Христос умирает ежечасно. Его можно видеть вырезанным из дерева и высеченным из камня в десятках тысяч скорбных мест. Он возводит глаза к высоким пыльным небесам десятков тысяч храмов, и при этом всегда много крови, ах, сколько крови.
«Видите! — сказал сеньор Виллалта. — Видите!» Он подносил banderillas к красным и потным лицам своих друзей.
За ним бежали дети, смеялись, хватали за одежду, а матадор раз за разом обходил арену под непрекращающимся градом монеток и шляп.

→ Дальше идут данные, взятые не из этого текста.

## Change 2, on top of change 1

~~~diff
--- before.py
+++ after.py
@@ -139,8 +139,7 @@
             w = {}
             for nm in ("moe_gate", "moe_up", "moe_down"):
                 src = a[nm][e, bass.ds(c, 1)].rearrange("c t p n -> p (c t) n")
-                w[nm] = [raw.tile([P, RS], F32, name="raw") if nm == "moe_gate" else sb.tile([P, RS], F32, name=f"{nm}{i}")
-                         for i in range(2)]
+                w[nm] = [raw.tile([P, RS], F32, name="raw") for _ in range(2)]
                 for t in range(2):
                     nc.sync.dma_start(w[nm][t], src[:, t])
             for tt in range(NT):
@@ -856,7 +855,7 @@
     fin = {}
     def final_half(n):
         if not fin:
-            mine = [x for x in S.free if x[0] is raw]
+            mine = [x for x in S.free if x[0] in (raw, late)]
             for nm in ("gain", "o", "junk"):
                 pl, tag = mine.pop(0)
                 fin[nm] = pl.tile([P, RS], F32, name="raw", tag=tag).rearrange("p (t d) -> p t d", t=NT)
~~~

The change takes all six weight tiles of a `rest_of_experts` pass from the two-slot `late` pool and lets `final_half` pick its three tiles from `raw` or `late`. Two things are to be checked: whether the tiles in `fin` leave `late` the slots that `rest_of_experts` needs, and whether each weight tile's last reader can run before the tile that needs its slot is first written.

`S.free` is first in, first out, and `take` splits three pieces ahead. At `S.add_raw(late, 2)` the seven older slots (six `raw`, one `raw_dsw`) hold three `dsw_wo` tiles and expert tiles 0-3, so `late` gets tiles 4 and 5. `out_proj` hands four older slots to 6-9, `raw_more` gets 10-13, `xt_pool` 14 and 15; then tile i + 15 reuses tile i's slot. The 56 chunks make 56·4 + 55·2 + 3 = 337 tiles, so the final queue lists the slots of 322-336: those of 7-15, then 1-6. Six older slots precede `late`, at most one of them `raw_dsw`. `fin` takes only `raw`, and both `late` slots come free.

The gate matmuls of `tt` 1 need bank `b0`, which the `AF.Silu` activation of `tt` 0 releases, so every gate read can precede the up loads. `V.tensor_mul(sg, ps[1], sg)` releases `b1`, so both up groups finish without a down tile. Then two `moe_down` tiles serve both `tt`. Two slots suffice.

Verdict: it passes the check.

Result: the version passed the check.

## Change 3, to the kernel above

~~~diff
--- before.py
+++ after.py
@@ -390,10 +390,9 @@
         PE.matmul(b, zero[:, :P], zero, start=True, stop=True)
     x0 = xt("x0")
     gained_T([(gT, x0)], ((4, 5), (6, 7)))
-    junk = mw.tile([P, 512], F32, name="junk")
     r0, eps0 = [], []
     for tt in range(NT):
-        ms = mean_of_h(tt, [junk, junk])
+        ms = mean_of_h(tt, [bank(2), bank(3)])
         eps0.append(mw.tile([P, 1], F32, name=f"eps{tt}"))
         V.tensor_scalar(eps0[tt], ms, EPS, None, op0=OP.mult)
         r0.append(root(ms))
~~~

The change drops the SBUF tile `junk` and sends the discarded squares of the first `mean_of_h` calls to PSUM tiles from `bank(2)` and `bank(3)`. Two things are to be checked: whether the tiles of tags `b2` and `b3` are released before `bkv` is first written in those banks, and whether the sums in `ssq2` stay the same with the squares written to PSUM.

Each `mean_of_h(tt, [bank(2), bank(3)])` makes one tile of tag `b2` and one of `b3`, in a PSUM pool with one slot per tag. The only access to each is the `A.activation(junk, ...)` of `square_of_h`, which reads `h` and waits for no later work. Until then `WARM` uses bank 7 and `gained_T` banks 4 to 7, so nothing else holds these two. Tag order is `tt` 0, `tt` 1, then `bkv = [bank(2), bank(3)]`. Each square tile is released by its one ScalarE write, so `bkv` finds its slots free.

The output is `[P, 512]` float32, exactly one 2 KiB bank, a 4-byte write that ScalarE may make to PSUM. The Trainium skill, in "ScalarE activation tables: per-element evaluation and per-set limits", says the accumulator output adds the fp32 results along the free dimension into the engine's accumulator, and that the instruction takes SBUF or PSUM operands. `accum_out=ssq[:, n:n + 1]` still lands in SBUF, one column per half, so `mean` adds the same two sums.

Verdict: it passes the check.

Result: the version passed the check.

Лодки с туристами уже плывут назад по предрассветно-бледному озеру Пацкуаро. Ханицио остался позади, свечи догорели, кладбище опустело, сорванные цветы выброшены и завяли. Лодки причаливают, туристы сходят на берег. Их встречает новый день, а в гостинице, построенной на самом берегу озера, их поджидает огромный серебряный кофейник; от него с тихим шепотом поднимается пар, словно последние клочья озерного тумана, и растворяется в теплом воздухе ресторана. Приятно позванивают тарелки и вилки, слышится приглушенный шум светской беседы. Веки тяжелеют, и кофе допивается уже в полудреме, в предвкушении мягкой подушки. Двери закрываются. Туристы засыпают на влажных от тумана подушках, завернувшись в пропитанные туманом простыни, как в саваны.

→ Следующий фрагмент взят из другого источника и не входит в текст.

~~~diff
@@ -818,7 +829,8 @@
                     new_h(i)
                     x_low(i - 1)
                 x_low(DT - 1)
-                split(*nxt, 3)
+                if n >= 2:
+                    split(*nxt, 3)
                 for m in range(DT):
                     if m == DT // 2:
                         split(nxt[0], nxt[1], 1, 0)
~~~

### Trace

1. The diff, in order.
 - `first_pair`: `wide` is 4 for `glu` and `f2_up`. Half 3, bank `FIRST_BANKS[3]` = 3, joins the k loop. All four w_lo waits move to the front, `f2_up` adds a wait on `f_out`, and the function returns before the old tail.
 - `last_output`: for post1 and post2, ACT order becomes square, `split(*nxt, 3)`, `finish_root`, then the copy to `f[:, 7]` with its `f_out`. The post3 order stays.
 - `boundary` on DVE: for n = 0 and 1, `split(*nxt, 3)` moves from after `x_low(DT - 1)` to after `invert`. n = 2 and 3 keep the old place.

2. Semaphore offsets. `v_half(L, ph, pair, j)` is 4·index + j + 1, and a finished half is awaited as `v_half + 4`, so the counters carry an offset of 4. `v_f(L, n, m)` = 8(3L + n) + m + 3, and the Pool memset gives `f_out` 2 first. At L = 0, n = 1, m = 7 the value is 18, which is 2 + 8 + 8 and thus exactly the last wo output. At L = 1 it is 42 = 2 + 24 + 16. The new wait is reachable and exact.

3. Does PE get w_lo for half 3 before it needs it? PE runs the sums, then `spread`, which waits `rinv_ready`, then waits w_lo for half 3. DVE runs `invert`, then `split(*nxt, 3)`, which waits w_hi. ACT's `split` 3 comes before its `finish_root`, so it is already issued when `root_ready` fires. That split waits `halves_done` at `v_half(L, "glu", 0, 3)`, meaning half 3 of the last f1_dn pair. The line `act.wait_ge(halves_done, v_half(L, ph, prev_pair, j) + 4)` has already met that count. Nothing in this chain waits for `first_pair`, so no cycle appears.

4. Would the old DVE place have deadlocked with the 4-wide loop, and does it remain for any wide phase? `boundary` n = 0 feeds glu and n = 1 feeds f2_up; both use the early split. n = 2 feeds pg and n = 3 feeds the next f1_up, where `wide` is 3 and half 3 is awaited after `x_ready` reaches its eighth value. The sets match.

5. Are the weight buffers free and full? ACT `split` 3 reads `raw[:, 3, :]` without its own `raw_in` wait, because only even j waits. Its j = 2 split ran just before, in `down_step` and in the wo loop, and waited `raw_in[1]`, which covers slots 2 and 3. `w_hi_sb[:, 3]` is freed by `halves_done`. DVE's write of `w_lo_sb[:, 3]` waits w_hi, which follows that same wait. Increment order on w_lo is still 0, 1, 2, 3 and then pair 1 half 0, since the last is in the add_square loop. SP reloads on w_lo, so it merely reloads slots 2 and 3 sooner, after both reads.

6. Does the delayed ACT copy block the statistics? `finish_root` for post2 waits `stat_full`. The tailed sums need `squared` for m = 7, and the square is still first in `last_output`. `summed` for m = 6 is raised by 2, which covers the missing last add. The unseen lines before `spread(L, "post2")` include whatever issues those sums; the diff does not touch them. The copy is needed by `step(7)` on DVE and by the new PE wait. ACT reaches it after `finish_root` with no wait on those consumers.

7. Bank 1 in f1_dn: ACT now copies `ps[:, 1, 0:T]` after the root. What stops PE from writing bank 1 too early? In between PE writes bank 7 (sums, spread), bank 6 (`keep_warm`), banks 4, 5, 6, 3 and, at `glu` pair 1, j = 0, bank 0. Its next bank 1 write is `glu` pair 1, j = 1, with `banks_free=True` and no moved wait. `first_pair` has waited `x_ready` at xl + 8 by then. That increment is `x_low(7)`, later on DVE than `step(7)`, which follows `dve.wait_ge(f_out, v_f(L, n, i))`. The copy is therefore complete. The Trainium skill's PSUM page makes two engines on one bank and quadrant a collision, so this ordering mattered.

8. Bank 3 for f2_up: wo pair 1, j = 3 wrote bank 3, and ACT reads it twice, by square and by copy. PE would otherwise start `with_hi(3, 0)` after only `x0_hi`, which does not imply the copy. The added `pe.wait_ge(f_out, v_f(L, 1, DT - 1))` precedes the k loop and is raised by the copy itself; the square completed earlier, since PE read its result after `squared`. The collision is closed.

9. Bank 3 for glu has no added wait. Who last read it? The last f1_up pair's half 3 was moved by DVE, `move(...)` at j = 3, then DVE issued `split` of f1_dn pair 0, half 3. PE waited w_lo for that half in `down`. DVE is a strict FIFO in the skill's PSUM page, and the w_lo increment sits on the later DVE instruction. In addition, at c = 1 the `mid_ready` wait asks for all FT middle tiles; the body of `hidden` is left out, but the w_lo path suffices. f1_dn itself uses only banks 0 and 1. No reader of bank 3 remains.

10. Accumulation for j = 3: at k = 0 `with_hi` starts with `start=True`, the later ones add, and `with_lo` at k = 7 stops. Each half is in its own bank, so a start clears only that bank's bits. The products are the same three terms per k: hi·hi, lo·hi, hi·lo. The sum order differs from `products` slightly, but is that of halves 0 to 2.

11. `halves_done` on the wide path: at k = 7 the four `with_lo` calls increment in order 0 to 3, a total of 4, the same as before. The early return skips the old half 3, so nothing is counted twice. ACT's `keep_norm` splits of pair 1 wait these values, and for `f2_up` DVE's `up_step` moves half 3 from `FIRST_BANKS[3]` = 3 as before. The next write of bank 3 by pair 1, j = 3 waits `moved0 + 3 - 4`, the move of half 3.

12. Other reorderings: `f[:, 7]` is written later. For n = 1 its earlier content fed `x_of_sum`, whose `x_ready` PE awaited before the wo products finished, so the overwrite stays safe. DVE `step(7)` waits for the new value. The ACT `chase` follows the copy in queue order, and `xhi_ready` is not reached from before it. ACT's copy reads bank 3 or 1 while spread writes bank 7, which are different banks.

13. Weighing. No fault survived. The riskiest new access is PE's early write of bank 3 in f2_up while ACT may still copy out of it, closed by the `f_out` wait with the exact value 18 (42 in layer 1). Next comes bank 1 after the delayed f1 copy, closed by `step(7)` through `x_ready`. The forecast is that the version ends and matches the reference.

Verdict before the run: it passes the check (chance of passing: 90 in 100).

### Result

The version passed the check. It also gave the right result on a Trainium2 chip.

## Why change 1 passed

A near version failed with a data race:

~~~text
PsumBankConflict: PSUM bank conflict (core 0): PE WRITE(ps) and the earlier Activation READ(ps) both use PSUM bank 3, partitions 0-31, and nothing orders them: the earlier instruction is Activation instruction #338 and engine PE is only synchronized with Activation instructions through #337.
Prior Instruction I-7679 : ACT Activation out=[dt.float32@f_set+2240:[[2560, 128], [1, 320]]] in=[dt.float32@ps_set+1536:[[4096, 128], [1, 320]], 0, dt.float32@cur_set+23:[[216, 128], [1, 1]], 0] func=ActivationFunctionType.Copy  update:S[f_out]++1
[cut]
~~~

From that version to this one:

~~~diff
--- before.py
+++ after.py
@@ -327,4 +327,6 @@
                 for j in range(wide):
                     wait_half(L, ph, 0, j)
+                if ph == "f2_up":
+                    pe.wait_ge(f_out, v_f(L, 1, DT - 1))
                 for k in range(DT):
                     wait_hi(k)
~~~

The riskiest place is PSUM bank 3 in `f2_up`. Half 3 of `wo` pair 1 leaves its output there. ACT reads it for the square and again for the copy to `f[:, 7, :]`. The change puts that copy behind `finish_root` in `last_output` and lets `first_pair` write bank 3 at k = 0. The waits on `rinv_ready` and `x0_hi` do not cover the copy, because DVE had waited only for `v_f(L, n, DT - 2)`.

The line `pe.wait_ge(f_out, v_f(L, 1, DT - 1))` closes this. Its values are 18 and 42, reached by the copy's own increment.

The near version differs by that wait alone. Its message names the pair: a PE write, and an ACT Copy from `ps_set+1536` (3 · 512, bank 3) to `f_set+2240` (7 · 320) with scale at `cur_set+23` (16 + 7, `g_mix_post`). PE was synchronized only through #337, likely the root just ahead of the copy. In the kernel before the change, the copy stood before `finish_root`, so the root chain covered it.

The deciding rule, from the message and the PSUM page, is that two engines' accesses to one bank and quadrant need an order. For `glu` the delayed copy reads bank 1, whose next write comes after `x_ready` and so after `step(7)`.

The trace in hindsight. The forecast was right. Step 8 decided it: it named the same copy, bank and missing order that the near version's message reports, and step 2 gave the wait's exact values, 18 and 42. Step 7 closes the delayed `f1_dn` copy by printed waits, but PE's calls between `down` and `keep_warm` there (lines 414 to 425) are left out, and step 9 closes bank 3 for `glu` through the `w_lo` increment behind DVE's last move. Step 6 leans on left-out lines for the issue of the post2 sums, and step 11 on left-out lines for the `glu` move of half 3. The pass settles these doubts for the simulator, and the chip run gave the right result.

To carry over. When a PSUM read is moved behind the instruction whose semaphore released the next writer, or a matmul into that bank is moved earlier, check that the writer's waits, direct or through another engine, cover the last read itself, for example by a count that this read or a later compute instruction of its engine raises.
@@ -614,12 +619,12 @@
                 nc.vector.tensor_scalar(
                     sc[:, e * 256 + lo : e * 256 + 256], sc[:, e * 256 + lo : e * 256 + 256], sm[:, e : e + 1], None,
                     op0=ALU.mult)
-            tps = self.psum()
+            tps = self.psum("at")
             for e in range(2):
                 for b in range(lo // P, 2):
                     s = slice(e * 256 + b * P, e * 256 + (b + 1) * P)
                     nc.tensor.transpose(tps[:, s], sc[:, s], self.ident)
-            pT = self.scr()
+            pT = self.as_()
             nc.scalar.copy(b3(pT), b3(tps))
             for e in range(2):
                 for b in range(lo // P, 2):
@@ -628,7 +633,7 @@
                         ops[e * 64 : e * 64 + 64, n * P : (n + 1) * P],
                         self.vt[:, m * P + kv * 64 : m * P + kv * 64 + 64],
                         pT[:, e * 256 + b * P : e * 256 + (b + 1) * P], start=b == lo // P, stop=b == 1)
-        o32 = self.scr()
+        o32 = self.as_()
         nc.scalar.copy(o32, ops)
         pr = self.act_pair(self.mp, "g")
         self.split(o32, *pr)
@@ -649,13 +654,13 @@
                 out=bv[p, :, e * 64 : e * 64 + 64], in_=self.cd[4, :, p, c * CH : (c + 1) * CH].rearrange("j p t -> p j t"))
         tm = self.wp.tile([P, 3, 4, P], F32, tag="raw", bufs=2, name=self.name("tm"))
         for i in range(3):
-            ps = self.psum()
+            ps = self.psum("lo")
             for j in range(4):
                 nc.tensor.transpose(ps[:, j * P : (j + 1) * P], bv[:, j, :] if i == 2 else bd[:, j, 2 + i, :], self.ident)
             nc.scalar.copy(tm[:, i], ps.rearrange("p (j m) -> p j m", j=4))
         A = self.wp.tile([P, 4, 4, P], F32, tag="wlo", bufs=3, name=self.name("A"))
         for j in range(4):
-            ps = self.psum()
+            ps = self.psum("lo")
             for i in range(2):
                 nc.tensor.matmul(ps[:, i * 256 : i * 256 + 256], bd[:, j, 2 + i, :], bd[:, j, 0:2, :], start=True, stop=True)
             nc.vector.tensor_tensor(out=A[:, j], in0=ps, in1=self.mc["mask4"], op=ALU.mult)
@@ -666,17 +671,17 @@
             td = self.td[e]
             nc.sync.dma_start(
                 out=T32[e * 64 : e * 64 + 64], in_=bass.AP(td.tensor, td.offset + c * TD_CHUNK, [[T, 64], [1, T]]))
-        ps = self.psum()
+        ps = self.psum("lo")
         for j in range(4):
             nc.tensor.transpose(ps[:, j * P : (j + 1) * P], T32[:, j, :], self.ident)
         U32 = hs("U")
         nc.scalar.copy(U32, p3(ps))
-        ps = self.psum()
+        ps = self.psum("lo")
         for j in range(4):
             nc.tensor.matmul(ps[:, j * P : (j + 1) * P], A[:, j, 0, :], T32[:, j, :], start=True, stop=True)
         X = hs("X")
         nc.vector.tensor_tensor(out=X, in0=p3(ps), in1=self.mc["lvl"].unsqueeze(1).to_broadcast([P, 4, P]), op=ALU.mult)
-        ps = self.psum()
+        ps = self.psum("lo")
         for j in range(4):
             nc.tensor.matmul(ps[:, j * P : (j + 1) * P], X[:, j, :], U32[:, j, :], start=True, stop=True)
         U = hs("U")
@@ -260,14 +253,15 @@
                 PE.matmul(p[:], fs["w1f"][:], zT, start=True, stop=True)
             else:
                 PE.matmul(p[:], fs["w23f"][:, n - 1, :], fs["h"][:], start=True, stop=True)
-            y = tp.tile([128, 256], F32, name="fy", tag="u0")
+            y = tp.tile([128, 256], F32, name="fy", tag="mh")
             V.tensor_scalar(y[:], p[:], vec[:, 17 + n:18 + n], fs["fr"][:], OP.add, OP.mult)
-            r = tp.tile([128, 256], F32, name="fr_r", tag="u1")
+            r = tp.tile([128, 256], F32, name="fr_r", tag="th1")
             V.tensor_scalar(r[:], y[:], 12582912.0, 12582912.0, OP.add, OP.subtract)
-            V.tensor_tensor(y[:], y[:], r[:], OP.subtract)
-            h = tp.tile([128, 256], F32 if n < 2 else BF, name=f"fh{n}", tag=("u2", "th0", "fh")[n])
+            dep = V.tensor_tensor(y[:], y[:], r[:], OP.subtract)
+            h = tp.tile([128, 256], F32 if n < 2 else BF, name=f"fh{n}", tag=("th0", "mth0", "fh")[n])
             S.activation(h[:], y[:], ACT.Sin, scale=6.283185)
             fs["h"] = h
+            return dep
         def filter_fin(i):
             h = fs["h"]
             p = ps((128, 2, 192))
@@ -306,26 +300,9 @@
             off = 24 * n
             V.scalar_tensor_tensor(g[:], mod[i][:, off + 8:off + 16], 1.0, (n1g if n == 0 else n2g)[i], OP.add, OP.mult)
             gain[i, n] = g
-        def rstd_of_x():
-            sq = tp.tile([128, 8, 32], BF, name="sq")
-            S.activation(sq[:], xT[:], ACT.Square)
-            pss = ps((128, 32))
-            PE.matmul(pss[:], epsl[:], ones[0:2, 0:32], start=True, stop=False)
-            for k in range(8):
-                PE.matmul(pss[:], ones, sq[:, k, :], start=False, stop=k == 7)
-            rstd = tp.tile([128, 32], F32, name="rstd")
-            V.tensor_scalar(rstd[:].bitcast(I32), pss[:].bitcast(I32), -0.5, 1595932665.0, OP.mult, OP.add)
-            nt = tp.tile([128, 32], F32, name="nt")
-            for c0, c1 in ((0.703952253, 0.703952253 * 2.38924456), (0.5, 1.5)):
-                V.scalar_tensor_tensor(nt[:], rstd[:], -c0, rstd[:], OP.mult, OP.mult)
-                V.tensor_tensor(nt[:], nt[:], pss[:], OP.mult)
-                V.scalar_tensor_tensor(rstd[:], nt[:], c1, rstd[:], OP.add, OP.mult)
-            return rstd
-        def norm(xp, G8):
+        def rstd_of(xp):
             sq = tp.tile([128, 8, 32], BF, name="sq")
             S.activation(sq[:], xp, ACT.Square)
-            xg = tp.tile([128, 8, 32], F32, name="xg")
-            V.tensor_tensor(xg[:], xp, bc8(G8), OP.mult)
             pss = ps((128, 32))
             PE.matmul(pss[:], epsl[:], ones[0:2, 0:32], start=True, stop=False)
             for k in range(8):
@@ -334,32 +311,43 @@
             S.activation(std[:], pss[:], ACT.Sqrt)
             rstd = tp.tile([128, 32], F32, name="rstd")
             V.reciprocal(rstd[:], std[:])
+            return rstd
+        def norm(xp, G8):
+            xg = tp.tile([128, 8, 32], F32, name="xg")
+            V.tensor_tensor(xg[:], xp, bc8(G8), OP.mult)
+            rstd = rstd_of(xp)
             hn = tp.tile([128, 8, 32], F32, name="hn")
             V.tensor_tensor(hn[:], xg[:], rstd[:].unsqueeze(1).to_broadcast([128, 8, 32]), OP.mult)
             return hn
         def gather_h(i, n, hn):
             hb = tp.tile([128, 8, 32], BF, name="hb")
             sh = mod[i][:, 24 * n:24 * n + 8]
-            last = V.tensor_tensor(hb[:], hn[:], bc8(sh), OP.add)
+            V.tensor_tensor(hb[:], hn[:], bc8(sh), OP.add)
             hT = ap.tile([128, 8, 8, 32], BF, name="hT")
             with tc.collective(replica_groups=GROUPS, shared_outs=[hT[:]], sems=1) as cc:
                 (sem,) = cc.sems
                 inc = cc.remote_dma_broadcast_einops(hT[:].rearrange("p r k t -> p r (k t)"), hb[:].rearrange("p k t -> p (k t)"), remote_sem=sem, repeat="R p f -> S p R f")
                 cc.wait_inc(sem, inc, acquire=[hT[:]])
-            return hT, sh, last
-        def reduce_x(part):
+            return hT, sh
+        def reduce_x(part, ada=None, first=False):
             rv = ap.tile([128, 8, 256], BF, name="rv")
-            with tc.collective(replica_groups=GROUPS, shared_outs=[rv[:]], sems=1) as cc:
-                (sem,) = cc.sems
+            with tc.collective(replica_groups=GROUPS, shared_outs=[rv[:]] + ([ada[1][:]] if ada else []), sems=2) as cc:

В Гуанахуато ворота заперты, исчезли жесткие кошмары. Винтовую лестницу вынули, она лежит на ноябрьском припеке. Лает собака. Ветер треплет мертвые ипомеи. Захлопывается большая дверь над спуском в катакомбы. Высушенные люди убраны.

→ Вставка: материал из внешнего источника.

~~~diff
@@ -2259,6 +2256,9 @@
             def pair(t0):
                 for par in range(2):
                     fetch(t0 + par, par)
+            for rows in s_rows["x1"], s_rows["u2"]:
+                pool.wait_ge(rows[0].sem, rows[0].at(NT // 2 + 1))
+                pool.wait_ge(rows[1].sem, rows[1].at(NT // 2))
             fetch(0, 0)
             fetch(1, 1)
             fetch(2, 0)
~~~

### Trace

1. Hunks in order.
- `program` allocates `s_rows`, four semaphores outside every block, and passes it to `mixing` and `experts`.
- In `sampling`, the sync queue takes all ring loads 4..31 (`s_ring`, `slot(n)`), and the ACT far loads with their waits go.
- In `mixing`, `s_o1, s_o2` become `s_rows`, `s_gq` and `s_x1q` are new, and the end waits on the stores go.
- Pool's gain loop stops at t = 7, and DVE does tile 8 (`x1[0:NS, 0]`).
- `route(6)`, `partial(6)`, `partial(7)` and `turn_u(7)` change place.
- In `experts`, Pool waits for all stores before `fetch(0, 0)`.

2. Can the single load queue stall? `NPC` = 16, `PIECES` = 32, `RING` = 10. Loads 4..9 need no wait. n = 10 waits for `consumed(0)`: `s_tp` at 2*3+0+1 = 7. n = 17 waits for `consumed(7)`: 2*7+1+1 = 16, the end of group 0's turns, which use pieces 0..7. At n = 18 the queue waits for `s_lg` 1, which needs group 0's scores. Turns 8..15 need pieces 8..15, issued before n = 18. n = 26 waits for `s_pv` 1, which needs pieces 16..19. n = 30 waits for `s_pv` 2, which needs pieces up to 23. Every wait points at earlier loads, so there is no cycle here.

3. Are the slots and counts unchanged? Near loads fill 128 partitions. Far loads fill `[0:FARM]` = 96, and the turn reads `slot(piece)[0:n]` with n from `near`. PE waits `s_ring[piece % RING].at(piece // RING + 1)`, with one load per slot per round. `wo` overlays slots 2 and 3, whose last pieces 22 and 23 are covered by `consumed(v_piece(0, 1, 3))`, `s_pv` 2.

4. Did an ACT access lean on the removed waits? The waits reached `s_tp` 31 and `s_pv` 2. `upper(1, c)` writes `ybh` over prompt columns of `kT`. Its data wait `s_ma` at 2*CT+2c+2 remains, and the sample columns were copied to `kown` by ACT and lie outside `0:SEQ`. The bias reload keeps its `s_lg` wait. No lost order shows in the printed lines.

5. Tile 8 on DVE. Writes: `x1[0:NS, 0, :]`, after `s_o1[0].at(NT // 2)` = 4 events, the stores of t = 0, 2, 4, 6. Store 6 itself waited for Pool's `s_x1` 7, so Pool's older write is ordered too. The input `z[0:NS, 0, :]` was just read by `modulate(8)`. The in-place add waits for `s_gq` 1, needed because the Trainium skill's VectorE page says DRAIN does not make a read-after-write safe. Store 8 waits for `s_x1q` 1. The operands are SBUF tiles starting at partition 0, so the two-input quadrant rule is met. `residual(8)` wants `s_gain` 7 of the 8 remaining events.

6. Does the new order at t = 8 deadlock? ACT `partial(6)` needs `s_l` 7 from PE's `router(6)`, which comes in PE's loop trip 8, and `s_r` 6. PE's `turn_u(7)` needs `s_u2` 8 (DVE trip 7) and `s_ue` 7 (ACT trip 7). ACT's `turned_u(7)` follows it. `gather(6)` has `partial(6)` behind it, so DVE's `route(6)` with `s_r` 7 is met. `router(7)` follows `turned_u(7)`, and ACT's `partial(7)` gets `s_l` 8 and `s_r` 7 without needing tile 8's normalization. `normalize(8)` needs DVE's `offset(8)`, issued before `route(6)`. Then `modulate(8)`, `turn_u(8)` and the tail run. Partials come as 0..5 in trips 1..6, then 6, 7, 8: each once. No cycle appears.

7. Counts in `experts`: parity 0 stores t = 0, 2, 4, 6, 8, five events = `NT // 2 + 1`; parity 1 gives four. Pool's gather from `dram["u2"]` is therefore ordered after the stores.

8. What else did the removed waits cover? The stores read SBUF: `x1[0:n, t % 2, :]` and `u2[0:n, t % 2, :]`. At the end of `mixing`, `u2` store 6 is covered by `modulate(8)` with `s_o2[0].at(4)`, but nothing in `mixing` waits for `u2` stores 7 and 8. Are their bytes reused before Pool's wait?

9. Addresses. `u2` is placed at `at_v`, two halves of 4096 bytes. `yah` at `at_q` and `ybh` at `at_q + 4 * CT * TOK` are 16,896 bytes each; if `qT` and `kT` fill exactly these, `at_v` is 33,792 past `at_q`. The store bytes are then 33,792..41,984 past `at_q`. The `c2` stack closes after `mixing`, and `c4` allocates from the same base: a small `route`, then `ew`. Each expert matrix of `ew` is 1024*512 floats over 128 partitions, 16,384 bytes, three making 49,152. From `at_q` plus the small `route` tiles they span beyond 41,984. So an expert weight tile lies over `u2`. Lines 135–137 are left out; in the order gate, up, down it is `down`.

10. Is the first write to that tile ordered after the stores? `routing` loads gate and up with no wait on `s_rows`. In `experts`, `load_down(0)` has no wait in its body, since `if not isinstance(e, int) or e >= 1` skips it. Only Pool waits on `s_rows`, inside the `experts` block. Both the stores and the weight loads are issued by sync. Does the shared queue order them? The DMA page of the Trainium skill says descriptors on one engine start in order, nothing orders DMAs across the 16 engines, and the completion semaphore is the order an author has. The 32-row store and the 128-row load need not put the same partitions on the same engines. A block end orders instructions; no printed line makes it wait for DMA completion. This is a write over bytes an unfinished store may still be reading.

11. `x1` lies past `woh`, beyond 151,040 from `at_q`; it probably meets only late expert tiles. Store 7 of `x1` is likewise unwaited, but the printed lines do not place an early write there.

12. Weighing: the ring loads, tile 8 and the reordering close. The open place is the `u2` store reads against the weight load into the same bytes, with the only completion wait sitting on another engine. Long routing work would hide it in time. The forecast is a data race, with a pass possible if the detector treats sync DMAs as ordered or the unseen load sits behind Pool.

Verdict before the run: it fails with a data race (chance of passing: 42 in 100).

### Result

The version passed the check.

Оркестр исполняет последнюю триумфальную мелодию, и barreras пустеют. Выйдя со стадиона, люди проходят вдоль рядов нищих с гноящимися глазами, которые поют высокими-высокими голосами; внизу, на арене, кровавые следы последнего быка засыпают песком, и песок разравнивают люди с граблями. Матадор моется в душе, и его по мокрым ягодицам шлепает человек, который благодаря ему сегодня выиграл деньги.